De acordo com Rolando Bonaccorsi, diretor de operações da Vert Analytics, os agentes de IA são sistemas capazes de planejar etapas, tomar decisões e executar ações com pouca ou nenhuma supervisão humana constante. Isso os separa claramente de um chatbot tradicional, limitado a responder perguntas dentro de um roteiro pré-definido e sem capacidade real de agir fora daquela conversa. Essa diferença parece sutil à primeira vista, mas define o que cada tecnologia consegue realizar na prática do dia a dia. Com isso em mente, a seguir, veremos como essa distinção ajuda a escolher a ferramenta certa para cada necessidade.
O que é um chatbot comum, afinal?
Um chatbot comum funciona por meio de fluxos de conversa fechados, geralmente baseados em árvores de decisão ou em respostas geradas a partir de um modelo de linguagem sem memória de longo prazo. Ele interpreta uma pergunta, busca a resposta mais provável dentro do que já conhece e devolve um texto, sempre dentro de uma interação isolada.
Sendo líder em IA e ciência de dados aplicadas a negócios e operações, Rolando Bonaccorsi retrata que essa arquitetura resolve bem tarefas repetitivas e previsíveis, mas não sustenta processos com várias etapas encadeadas nem decisões que dependem do contexto anterior.
Como funcionam os agentes de IA na prática?
Um agente de IA recebe um objetivo, não apenas uma pergunta, e a partir dele decompõe a tarefa em etapas menores, escolhe entre ferramentas disponíveis e ajusta o próprio plano conforme o resultado de cada ação executada. Conforme frisa Rolando Bonaccorsi, essa capacidade de planejamento contínuo é o que distingue um agente de um simples gerador de texto que apenas devolve palavras. Isto posto, na prática, esse comportamento aparece em situações como:
- Consulta às bases de dados externas para validar uma informação antes de responder;
- Execução de múltiplas chamadas a sistemas diferentes dentro de uma única solicitação;
- Correção do próprio plano quando uma etapa intermediária falha ou retorna um erro;
- Entrega de um resultado final sem exigir que o usuário reformule o pedido a cada passo.
Nenhuma dessas ações depende de um roteiro fixo, o que exige uma arquitetura bem diferente da usada em interfaces conversacionais simples e explica por que nem todo sistema com respostas fluídas merece ser chamado de agente.
Quais tarefas realmente exigem um agente de IA?

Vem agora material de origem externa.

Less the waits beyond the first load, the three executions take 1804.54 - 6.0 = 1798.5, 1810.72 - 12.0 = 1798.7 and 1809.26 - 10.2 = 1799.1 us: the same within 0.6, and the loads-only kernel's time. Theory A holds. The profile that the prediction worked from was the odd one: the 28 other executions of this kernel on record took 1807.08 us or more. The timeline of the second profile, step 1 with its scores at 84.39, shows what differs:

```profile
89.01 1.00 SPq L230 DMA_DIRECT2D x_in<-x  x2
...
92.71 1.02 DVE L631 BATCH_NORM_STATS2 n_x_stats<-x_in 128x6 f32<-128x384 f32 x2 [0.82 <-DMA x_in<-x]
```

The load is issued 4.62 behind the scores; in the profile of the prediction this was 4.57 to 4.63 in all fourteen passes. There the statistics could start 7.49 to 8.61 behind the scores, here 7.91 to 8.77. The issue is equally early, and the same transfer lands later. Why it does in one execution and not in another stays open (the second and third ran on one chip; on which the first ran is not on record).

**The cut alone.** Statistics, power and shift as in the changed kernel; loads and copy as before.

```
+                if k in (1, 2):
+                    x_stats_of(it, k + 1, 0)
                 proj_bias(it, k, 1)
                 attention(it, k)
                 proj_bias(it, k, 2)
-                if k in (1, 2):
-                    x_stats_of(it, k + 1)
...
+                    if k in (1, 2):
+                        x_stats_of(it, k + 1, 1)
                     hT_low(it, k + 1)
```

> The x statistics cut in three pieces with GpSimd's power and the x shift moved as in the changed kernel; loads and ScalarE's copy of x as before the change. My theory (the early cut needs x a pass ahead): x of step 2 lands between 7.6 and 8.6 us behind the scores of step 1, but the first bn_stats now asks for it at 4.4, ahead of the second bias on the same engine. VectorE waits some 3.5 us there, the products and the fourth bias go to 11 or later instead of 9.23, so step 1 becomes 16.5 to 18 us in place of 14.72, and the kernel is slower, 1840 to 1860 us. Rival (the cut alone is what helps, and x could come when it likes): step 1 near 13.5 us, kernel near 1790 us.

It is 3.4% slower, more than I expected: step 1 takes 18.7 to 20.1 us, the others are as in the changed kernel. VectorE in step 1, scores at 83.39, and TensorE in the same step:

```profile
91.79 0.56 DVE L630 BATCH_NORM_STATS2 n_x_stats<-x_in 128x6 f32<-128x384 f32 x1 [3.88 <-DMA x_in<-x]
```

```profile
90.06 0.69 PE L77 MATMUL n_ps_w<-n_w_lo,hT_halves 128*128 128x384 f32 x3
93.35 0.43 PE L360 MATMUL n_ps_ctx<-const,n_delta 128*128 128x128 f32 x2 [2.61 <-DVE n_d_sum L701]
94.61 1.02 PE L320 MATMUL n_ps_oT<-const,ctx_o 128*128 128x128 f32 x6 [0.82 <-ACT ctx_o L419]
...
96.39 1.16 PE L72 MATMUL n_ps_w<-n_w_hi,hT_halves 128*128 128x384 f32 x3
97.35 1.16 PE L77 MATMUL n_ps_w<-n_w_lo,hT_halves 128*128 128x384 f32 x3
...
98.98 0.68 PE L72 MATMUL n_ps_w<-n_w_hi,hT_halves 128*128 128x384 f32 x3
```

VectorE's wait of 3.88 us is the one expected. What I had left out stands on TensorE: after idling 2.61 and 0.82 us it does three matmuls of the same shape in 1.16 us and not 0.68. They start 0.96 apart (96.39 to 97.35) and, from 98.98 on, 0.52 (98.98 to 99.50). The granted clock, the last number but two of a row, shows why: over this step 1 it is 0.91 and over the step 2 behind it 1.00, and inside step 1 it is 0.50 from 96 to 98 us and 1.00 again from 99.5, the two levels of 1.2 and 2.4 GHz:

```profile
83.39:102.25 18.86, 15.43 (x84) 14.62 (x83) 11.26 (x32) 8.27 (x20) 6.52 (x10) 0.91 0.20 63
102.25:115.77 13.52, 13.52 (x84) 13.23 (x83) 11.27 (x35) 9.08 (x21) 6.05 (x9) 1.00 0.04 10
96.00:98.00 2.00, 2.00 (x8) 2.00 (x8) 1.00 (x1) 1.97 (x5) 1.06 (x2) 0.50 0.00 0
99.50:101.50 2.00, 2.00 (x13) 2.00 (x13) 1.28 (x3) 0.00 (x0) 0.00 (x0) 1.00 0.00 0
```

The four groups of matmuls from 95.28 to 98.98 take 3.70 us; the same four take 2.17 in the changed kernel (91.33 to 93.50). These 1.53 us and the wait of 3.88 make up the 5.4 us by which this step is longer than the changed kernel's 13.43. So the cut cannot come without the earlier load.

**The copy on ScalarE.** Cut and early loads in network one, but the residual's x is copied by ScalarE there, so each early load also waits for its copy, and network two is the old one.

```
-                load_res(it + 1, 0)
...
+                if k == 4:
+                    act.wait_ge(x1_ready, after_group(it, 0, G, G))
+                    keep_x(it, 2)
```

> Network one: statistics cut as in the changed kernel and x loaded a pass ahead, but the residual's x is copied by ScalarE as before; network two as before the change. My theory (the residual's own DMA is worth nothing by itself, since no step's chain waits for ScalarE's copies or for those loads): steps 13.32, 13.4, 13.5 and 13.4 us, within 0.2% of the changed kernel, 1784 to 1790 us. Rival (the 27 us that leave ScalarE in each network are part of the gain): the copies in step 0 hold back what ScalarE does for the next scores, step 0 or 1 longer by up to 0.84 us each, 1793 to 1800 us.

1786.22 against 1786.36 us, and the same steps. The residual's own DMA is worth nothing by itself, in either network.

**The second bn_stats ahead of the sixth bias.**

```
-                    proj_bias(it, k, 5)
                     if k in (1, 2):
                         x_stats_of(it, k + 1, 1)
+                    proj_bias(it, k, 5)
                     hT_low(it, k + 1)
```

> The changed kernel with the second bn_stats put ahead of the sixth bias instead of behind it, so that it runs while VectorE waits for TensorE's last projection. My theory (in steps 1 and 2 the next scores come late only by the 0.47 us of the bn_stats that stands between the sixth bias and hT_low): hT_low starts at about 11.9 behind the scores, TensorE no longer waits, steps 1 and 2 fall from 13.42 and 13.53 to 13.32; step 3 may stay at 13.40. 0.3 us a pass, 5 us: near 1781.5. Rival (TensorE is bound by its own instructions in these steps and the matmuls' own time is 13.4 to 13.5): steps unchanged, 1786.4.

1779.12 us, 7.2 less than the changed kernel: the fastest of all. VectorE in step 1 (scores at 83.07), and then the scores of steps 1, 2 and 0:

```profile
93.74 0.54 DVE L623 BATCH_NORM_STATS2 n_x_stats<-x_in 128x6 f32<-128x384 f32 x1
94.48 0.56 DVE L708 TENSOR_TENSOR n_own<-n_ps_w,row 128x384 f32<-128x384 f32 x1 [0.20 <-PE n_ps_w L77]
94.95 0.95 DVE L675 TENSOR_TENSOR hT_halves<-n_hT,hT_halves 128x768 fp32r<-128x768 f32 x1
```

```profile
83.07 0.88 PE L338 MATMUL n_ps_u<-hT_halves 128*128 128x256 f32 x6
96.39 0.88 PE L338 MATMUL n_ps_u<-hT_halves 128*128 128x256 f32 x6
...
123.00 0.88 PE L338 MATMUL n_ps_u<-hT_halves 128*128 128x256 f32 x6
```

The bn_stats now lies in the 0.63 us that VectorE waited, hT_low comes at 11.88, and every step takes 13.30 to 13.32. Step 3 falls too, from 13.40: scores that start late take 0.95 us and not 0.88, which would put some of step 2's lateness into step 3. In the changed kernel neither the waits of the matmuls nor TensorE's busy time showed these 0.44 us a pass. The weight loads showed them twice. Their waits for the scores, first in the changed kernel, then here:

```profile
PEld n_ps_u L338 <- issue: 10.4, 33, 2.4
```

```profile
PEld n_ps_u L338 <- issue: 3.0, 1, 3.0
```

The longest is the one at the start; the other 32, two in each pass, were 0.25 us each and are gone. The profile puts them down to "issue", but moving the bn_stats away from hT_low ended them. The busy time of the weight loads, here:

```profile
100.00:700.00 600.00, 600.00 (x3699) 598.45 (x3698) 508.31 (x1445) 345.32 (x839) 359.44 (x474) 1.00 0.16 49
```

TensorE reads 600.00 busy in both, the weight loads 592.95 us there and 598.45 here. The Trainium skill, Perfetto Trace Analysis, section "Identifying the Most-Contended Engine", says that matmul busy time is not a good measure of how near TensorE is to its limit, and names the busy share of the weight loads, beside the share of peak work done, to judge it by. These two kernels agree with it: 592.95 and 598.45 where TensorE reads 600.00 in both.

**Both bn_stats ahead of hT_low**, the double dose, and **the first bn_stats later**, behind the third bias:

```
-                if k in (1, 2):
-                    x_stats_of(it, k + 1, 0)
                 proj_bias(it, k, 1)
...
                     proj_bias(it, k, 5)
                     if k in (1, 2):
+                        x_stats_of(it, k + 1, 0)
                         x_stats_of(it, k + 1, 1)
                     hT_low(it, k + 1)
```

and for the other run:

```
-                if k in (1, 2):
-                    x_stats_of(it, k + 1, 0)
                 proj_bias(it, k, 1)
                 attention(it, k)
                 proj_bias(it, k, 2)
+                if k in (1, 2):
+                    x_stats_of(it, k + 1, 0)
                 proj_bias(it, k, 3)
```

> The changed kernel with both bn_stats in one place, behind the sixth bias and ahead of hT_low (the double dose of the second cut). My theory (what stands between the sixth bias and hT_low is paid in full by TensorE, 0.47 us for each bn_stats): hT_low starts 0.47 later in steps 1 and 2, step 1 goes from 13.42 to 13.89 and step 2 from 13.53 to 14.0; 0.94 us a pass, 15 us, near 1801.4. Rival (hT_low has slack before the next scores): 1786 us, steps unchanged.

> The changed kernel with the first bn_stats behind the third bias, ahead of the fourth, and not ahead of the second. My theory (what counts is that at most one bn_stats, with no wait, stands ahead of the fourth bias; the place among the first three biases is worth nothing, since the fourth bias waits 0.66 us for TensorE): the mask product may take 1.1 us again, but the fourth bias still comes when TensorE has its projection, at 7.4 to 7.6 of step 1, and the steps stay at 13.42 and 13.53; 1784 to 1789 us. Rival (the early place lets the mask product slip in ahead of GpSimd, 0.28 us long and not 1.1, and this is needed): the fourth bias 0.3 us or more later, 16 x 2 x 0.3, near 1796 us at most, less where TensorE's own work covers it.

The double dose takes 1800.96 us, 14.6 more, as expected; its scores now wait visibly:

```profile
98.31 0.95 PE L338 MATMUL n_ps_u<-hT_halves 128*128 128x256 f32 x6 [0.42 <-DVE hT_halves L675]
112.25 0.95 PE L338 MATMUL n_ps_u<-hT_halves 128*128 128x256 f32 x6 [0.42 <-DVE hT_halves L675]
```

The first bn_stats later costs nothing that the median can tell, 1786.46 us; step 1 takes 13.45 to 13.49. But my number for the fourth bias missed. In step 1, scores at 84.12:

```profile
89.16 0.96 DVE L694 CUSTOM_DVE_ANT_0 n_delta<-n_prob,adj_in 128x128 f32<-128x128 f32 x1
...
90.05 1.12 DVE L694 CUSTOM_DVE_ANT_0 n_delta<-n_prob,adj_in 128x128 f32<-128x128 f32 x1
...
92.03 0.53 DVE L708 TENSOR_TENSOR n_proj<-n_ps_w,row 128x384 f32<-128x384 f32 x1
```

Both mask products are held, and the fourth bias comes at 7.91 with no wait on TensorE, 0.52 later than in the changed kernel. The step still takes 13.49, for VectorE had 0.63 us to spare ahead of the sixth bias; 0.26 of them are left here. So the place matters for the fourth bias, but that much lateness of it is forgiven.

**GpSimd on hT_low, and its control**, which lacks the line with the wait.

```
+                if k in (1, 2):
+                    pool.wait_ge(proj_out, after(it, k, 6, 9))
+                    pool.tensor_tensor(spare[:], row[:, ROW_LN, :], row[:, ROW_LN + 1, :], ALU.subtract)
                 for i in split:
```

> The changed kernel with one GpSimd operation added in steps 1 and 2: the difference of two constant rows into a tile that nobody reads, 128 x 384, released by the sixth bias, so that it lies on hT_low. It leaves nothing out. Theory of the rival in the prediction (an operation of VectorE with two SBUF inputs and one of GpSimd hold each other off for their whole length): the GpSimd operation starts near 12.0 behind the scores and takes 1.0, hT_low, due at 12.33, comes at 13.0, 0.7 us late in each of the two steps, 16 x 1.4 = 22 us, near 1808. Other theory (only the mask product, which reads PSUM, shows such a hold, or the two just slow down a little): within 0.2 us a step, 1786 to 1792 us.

Nem toda operação precisa de autonomia plena. Tarefas simples, com resposta única e sem dependência de etapas anteriores, costumam funcionar bem com um chatbot convencional, que é mais barato de manter e mais fácil de auditar. O problema aparece quando o processo envolve decisões sequenciais, integração entre sistemas ou correção de rota no meio do caminho.
Nesses casos, um agente de IA reduz retrabalho porque assume parte do raciocínio que antes exigia intervenção humana constante. Assim sendo, a escolha entre os dois modelos deveria partir do problema, não da tecnologia disponível no momento, sob risco de gerar soluções desproporcionais ao desafio real.
Onde a autonomia dos agentes de IA encontra limites?
Apesar da capacidade de agir por conta própria, um agente de IA ainda depende de regras claras sobre o que pode e o que não pode decidir sozinho, como pontua o diretor de operações da Vert Analytics, Rolando Bonaccorsi. Dessa maneira, definir esses limites com precisão é o que separa uma implementação segura de uma fonte de erros silenciosos, especialmente em processos que envolvem dados sensíveis ou decisões financeiras relevantes para o negócio.
O próximo passo depois de entender essa diferença
Em conclusão, compreender a fronteira entre um chatbot e um agente de IA evita expectativas equivocadas e orienta escolhas de tecnologia mais assertivas. Assim sendo, empresas que avaliam corretamente essa diferença conseguem investir em automação com objetivos realistas, evitando tanto projetos superdimensionados quanto soluções simples demais para o problema real que precisam resolver.